Creep and Hysteresis Effects on the Marcellus Shale Matrix Permeability Behavior

Monday, 15 December 2014
Athma R. Bhandari1, Peter J Polito1, Peter B Flemings1 and Steven L Bryant2, (1)University of Texas at Austin, Austin, TX, United States, (2)Univ of Texas at Austin, Austin, TX, United States
Pulse-decay permeability measurements on a Marcellus shale sample at a constant differential pressure of 12.4 MPa [1800 psi] demonstrate minor hysteresis in permeability behavior. Permeability measured at the same confining and pore pressure conditions over 90 days do not decline significantly suggesting that creep also plays a minor role. The sample has ~3% porosity. Permeability measurements were made in two repeated cycles. In each cycle, the sample is first held at a high confining and pore pressure—27.6 MPa [4000 psi] and 15.2 MPa [2200 psi], respectively—where we complete multiple permeability tests to analyze creep behavior.
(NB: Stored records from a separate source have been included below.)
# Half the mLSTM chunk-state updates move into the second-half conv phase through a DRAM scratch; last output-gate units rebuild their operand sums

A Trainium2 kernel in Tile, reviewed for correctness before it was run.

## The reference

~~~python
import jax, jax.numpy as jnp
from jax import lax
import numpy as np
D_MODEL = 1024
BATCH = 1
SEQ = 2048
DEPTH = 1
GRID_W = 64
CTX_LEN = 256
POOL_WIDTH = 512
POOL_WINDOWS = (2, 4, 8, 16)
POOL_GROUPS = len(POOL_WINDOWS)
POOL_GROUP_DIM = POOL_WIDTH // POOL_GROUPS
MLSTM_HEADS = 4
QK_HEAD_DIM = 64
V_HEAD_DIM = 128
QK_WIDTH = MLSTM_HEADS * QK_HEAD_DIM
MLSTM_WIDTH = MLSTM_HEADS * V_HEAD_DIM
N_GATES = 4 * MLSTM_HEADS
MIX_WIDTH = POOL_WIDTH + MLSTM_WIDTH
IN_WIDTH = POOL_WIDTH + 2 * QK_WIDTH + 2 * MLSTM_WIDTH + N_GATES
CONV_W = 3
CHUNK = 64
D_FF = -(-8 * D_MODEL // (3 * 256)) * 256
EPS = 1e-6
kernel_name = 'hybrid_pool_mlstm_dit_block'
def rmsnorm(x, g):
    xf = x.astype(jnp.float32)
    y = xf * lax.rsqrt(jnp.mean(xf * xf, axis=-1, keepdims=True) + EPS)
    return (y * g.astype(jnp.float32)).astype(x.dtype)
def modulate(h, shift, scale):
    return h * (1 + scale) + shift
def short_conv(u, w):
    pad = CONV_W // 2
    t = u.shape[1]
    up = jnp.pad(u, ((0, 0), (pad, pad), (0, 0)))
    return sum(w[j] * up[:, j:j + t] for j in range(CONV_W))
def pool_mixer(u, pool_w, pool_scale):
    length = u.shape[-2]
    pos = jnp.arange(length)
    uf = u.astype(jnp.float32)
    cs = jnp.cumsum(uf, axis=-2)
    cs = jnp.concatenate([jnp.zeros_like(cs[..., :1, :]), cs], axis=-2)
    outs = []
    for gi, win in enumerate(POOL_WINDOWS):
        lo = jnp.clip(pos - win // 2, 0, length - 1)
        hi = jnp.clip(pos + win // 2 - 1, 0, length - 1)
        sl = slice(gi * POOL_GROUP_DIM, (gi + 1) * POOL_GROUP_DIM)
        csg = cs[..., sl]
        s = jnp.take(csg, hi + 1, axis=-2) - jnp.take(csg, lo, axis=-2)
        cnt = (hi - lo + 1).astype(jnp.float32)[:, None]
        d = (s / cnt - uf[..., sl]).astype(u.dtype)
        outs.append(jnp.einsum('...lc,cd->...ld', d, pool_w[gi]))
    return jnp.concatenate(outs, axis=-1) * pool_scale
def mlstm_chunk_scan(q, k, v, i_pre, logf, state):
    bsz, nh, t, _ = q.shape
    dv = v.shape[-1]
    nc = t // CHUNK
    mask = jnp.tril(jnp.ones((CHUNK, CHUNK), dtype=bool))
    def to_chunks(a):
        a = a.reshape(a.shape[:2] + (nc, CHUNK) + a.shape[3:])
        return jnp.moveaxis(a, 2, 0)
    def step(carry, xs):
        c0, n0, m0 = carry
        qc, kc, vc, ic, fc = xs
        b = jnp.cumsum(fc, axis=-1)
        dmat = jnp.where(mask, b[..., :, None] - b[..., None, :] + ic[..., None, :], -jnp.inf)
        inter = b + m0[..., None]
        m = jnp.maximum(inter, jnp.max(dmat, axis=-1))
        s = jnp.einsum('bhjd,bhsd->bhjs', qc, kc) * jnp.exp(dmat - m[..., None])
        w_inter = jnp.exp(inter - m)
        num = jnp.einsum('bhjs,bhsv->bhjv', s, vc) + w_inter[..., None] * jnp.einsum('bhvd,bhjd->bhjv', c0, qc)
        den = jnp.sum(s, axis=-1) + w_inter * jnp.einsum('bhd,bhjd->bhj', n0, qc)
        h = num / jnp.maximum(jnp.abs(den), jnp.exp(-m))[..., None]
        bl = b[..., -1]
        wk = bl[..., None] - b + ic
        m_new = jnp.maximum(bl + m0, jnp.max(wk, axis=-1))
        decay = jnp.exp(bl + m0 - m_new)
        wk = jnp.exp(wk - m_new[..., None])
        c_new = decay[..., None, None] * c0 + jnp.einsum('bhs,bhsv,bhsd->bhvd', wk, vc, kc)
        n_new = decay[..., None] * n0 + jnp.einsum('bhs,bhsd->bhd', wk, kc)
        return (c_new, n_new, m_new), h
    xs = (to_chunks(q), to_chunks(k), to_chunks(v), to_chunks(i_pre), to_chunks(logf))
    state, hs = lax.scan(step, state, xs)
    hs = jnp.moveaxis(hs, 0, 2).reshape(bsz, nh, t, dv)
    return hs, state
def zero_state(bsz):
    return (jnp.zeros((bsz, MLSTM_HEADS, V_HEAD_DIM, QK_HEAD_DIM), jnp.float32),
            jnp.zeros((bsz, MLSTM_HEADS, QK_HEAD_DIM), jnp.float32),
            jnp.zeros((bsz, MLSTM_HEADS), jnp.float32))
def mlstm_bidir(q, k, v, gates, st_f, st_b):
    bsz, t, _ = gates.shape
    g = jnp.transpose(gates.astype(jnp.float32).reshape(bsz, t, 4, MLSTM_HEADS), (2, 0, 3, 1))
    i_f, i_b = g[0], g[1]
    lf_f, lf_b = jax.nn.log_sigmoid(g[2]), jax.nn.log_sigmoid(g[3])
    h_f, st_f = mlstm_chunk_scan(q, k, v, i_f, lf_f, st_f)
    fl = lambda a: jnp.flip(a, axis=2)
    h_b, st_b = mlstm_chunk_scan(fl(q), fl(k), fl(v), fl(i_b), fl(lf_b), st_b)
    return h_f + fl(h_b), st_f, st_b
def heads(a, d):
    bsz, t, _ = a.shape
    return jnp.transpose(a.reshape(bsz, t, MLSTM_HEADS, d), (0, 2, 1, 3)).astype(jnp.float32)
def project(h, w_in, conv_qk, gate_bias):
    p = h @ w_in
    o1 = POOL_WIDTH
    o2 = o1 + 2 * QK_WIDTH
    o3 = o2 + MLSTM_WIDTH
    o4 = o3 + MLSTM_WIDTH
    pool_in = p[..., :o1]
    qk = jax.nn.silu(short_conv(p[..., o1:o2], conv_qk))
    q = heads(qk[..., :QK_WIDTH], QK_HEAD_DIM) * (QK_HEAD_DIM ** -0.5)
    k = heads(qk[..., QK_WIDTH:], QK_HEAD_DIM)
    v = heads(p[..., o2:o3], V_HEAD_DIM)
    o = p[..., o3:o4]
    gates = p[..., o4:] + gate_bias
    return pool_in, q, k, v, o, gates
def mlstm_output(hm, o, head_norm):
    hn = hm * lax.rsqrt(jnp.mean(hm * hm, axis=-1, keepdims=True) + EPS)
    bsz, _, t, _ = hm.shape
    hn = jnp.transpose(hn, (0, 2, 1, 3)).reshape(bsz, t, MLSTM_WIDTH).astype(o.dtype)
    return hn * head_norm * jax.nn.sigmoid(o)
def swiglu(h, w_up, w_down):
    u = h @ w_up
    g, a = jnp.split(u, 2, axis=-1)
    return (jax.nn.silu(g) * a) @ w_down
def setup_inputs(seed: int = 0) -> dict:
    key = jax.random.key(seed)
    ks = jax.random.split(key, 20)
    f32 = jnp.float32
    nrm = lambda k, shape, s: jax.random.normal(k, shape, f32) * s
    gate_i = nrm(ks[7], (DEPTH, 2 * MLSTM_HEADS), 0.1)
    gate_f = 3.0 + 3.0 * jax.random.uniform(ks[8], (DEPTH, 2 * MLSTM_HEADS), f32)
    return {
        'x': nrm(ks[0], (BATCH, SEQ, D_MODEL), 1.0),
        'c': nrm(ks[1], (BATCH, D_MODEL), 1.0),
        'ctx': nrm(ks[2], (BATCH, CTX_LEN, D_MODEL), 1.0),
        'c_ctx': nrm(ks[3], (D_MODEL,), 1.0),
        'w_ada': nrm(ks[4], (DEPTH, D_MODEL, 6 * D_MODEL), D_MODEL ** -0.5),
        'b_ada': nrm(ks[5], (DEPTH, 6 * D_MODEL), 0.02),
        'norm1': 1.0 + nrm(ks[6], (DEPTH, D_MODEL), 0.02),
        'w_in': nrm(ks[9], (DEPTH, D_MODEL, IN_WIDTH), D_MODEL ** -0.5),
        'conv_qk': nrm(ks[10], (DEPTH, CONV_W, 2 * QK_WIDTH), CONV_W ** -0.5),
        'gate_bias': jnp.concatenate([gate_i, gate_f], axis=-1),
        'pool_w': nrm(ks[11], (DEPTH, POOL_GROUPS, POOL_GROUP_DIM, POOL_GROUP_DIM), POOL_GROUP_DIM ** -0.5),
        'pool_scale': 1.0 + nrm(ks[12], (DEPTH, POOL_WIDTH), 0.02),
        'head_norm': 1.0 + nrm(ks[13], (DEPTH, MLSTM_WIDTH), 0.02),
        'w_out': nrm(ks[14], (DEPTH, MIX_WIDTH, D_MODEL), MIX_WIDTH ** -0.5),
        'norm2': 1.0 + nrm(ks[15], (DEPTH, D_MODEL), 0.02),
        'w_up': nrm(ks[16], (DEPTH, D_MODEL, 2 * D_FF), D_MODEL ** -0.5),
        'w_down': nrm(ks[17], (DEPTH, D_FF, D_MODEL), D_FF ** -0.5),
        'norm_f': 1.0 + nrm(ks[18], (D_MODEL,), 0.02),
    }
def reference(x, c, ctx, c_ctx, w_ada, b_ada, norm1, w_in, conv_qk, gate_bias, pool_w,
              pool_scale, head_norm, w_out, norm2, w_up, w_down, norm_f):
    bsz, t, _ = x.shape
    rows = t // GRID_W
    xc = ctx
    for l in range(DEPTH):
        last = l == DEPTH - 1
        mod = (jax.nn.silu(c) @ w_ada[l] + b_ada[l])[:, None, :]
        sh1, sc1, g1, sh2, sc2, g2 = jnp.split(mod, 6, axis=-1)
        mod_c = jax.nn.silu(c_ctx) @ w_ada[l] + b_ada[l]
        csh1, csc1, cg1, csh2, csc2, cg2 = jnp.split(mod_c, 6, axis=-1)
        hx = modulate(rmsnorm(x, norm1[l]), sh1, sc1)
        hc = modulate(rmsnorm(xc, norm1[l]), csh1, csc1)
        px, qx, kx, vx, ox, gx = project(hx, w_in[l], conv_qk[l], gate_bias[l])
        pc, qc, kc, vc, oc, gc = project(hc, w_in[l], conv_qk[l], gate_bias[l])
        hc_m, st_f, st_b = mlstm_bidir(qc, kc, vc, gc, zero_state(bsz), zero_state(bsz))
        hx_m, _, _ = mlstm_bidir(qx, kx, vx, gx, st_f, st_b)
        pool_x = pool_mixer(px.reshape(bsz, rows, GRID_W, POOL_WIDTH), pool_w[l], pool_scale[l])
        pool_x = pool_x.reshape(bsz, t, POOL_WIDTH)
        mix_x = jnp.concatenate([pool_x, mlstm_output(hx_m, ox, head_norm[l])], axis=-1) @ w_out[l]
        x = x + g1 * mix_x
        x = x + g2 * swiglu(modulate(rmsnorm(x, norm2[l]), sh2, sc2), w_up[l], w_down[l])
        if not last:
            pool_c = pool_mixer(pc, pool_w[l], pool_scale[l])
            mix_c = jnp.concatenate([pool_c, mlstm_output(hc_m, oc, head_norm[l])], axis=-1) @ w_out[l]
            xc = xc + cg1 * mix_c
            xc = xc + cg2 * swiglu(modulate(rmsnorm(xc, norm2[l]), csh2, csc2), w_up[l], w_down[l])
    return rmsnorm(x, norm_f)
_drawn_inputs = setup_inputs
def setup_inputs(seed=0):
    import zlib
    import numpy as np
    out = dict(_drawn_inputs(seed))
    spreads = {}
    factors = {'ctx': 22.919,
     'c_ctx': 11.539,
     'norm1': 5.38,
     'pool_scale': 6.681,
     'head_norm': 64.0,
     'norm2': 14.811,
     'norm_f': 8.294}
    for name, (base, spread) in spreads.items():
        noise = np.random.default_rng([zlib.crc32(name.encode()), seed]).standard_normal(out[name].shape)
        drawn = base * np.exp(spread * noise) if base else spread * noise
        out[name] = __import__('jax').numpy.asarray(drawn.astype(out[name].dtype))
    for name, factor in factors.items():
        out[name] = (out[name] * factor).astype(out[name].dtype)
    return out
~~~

We then incrementally decrease confining and pore pressure to 13.8 MPa [2000 psi] and 1.4 MPa [200 psi], respectively, while completing three to five permeability tests prior to reaching the final pressure. During the first creep stage, the permeability decreases from 4.7×10-21 m2 [4.7 nd] to 4.2×10-21 m2 [4.2 nd] over a two week period while during the second creep stage permeability remains constant at ~3.4×10-21 m2 [3.4 nd]. We observe hysteresis in permeability values between the two cycles. The permeability decreases from 13.2×10-21 m2 [13.2 nd] to 8.7×10-21 m2 [8.7 nd] during the first cycle at the lowest confining and pore pressure condition, but decreases only marginally to 7.7×10-21 m2 [7.7 nd] at the end of the second cycle. A better understanding of how permeability changes as stress evolves may illuminate production behavior of these gas shales.